→ **Your instructions**:
Your answer should be the lines below from the one with "- The removed" to the one with "- The building", both included, given again exactly and with nothing added.

→ **Data to use**:

◇ ◇ ◇ ◇ ◇

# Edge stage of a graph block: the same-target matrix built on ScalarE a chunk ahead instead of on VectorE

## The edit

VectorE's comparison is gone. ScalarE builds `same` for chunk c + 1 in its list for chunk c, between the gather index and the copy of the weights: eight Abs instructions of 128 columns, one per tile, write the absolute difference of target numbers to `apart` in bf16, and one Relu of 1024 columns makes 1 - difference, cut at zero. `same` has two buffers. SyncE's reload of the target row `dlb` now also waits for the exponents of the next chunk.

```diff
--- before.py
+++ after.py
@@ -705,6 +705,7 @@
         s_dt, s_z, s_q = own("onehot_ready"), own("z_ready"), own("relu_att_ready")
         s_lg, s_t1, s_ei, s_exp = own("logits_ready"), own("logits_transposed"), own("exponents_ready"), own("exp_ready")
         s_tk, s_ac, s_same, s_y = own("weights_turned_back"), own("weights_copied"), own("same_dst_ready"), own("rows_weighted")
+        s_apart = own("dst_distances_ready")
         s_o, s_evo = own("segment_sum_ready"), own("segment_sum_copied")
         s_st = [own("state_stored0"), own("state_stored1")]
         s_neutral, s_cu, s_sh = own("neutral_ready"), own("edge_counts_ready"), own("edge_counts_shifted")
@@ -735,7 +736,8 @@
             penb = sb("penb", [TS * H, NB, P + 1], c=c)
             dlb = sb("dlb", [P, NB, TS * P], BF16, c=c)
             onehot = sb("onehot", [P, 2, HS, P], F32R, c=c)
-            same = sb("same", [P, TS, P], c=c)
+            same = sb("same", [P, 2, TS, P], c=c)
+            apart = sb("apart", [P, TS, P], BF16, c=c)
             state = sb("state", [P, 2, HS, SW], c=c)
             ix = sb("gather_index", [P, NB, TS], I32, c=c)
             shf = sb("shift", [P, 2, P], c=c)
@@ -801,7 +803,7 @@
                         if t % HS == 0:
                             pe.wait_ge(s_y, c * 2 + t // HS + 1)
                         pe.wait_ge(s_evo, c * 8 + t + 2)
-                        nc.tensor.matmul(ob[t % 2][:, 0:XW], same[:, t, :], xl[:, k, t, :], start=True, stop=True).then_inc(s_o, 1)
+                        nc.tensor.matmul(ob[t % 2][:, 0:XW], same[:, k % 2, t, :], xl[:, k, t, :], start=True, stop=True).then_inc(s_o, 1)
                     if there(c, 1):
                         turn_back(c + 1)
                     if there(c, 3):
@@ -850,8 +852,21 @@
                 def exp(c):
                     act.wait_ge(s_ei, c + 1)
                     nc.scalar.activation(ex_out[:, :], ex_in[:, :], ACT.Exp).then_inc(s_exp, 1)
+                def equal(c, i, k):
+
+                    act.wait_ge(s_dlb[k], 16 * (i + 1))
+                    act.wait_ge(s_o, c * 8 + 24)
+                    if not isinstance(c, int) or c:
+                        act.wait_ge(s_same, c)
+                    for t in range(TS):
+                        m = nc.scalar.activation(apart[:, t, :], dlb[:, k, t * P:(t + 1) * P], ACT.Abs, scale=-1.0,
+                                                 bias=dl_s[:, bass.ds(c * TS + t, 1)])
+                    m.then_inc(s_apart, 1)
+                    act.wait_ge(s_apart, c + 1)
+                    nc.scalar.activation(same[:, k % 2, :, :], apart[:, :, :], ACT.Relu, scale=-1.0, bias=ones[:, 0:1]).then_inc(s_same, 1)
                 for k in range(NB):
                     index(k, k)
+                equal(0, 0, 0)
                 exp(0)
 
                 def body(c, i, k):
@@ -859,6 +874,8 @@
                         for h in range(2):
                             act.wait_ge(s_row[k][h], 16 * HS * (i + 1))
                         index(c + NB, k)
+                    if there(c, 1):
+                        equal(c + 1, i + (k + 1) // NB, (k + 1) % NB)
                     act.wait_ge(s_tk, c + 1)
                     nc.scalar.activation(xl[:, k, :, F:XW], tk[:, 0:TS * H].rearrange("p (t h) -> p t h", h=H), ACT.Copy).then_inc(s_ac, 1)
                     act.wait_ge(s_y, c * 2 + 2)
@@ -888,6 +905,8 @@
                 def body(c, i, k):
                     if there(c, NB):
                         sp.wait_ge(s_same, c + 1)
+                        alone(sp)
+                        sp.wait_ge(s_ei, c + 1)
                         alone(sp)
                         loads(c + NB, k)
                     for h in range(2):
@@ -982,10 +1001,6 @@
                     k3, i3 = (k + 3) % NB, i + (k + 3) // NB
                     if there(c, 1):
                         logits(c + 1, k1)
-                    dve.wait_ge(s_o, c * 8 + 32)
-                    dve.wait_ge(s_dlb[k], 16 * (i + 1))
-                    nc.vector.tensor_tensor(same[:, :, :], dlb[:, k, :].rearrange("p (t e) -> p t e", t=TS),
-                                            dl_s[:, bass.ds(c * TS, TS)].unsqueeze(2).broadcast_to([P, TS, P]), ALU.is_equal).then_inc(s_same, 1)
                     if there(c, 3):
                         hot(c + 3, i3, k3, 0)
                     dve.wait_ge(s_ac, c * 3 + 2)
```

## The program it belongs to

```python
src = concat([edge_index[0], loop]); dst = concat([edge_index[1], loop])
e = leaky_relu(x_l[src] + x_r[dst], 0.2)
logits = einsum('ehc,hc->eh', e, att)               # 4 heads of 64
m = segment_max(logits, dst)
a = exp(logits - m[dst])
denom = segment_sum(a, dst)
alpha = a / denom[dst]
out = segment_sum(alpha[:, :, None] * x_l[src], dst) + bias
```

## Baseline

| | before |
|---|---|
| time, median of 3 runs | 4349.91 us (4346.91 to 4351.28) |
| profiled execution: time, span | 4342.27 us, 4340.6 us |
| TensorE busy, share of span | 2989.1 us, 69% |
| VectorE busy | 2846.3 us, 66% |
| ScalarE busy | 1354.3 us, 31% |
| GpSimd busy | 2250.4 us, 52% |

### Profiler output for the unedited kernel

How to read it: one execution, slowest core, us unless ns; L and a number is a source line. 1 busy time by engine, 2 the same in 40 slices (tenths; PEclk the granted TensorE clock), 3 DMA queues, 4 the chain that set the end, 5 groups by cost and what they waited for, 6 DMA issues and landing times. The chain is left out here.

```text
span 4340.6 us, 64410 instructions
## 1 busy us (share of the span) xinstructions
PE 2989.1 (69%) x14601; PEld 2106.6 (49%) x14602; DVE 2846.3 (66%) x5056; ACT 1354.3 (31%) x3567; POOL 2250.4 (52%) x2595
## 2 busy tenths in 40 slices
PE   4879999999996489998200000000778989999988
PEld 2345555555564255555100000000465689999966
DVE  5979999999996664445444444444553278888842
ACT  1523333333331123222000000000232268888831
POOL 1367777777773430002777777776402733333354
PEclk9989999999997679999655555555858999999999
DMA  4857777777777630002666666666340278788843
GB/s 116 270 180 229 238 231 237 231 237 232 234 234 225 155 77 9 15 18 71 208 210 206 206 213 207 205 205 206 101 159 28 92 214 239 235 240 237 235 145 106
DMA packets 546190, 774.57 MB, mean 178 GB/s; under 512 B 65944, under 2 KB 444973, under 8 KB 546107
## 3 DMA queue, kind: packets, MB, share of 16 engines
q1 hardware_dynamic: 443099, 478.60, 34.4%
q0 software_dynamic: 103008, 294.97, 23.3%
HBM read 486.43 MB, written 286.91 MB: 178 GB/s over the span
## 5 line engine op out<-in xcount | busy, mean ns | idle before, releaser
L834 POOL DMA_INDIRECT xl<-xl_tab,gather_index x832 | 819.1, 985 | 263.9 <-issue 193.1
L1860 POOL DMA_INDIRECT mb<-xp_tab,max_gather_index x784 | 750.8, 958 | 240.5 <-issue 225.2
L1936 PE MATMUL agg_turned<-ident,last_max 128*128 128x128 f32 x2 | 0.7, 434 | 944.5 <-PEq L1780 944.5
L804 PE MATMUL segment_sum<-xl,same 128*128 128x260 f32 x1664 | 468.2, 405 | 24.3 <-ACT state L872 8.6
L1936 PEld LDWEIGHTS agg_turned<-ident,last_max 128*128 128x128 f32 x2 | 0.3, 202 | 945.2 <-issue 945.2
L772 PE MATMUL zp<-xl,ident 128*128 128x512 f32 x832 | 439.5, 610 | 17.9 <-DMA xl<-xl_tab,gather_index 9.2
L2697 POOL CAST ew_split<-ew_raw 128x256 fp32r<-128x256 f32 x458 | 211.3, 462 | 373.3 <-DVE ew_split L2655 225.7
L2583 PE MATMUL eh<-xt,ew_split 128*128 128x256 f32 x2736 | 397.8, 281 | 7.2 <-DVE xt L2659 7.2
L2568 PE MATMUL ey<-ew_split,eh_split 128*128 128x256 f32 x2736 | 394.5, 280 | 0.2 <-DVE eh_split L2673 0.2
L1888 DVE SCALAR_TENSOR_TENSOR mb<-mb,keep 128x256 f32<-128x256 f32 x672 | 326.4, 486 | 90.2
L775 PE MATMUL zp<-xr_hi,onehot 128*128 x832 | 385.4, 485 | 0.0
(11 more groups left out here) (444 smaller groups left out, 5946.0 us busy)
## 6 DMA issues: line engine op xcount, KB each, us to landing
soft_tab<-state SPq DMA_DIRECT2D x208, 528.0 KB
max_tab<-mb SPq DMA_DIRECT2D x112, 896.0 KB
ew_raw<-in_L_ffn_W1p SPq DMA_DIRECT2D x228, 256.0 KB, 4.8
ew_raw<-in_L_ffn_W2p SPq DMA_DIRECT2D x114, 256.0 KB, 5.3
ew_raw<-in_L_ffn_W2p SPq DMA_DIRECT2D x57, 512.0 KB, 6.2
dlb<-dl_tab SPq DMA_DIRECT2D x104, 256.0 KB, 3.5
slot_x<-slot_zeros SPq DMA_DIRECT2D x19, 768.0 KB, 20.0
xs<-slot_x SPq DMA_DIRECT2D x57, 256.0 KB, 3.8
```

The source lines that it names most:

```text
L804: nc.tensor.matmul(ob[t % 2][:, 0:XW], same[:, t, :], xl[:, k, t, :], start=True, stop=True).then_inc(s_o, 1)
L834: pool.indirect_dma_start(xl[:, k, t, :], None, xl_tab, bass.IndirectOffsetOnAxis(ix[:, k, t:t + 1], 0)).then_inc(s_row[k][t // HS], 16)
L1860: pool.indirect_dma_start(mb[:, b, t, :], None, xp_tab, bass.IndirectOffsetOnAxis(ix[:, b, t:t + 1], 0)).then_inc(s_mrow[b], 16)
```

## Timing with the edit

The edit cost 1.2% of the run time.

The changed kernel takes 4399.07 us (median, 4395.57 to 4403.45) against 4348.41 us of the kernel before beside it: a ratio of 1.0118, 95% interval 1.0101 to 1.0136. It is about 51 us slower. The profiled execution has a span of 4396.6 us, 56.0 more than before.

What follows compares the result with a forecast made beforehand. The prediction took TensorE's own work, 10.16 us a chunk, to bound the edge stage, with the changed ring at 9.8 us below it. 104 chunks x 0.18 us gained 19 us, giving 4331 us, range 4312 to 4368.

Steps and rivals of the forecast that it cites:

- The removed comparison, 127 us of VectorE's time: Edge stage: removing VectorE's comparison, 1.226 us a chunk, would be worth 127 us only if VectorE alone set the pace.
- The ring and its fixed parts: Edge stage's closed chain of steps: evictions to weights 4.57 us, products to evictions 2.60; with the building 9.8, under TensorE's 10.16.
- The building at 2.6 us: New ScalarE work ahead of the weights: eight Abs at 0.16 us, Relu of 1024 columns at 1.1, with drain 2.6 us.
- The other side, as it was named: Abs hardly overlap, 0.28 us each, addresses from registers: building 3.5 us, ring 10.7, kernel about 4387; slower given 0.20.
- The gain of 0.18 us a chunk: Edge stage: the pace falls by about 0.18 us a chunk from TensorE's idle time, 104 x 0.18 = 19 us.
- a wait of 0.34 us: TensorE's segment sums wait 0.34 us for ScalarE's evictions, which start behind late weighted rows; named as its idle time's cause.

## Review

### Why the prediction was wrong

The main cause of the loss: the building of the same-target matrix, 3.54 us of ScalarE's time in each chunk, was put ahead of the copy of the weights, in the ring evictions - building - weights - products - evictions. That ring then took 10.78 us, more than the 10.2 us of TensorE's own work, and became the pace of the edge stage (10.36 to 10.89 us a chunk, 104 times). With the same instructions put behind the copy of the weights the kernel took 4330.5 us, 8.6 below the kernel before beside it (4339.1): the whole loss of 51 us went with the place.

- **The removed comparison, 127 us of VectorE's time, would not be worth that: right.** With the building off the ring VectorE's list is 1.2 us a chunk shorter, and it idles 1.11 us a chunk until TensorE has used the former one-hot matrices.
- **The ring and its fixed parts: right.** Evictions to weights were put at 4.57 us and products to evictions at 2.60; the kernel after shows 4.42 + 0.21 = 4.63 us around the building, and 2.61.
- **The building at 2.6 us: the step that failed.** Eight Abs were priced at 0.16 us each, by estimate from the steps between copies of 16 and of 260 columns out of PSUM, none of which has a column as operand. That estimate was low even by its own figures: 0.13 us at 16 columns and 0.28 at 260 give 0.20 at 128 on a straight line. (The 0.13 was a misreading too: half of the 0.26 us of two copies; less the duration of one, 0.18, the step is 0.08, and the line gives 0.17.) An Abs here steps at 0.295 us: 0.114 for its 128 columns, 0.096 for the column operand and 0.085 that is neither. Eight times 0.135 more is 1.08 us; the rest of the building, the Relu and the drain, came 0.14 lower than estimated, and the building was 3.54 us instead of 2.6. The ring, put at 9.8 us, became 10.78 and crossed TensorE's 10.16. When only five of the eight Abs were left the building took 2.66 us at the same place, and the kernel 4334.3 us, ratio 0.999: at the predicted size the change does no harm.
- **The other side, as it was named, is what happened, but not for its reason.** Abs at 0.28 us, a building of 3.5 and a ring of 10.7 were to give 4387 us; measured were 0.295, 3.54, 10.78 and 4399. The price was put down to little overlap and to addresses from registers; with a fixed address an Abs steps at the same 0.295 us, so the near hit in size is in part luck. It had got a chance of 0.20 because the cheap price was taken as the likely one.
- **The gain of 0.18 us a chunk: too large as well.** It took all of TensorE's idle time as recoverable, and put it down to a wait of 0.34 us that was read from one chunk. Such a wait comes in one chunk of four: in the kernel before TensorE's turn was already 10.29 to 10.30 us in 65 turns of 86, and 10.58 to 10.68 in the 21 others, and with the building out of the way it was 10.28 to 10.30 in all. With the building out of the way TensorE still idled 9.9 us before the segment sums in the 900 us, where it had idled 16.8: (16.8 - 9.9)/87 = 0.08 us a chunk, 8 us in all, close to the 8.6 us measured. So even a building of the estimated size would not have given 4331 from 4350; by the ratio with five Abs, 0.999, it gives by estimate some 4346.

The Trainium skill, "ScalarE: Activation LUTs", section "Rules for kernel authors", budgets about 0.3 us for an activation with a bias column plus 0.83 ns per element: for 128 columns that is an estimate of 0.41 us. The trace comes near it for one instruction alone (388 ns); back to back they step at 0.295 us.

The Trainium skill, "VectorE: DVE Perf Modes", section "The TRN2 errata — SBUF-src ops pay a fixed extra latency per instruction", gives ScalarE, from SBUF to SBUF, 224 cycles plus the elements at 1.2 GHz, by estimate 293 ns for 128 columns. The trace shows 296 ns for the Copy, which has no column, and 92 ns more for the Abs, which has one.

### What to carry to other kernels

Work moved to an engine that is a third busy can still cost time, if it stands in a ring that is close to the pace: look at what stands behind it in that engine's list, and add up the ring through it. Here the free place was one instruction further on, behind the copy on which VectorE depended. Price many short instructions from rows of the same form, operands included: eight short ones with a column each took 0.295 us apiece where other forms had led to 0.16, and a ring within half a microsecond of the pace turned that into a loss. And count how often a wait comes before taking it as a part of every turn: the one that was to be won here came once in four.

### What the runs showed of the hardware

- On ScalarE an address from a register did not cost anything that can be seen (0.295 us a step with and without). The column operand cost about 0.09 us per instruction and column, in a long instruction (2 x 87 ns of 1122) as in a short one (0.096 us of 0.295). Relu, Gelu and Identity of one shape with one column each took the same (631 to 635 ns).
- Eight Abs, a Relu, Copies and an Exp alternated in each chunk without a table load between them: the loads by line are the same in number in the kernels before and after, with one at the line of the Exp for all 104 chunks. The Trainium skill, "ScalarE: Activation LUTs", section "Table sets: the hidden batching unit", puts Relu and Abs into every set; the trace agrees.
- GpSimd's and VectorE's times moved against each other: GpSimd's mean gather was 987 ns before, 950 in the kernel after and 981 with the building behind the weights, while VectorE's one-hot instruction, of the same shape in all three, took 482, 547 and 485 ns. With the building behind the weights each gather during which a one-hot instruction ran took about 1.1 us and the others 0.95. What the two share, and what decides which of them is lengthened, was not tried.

◇ ◇ ◇ ◇ ◇

→ **Answer**:
- The removed comparison, 127 us of VectorE's time: Edge stage: removing VectorE's comparison, 1.226 us a chunk, would be worth 127 us only if VectorE alone set the pace.
- The ring and its fixed parts: Edge stage's closed chain of steps: evictions to weights 4.57 us, products to evictions 2.60; with the building 9.8, under TensorE's 10.16.
- The building at 2.6 us: New ScalarE work ahead of the weights: eight Abs at 0.16 us, Relu of 1024 columns at 1.1, with drain 2.6 us.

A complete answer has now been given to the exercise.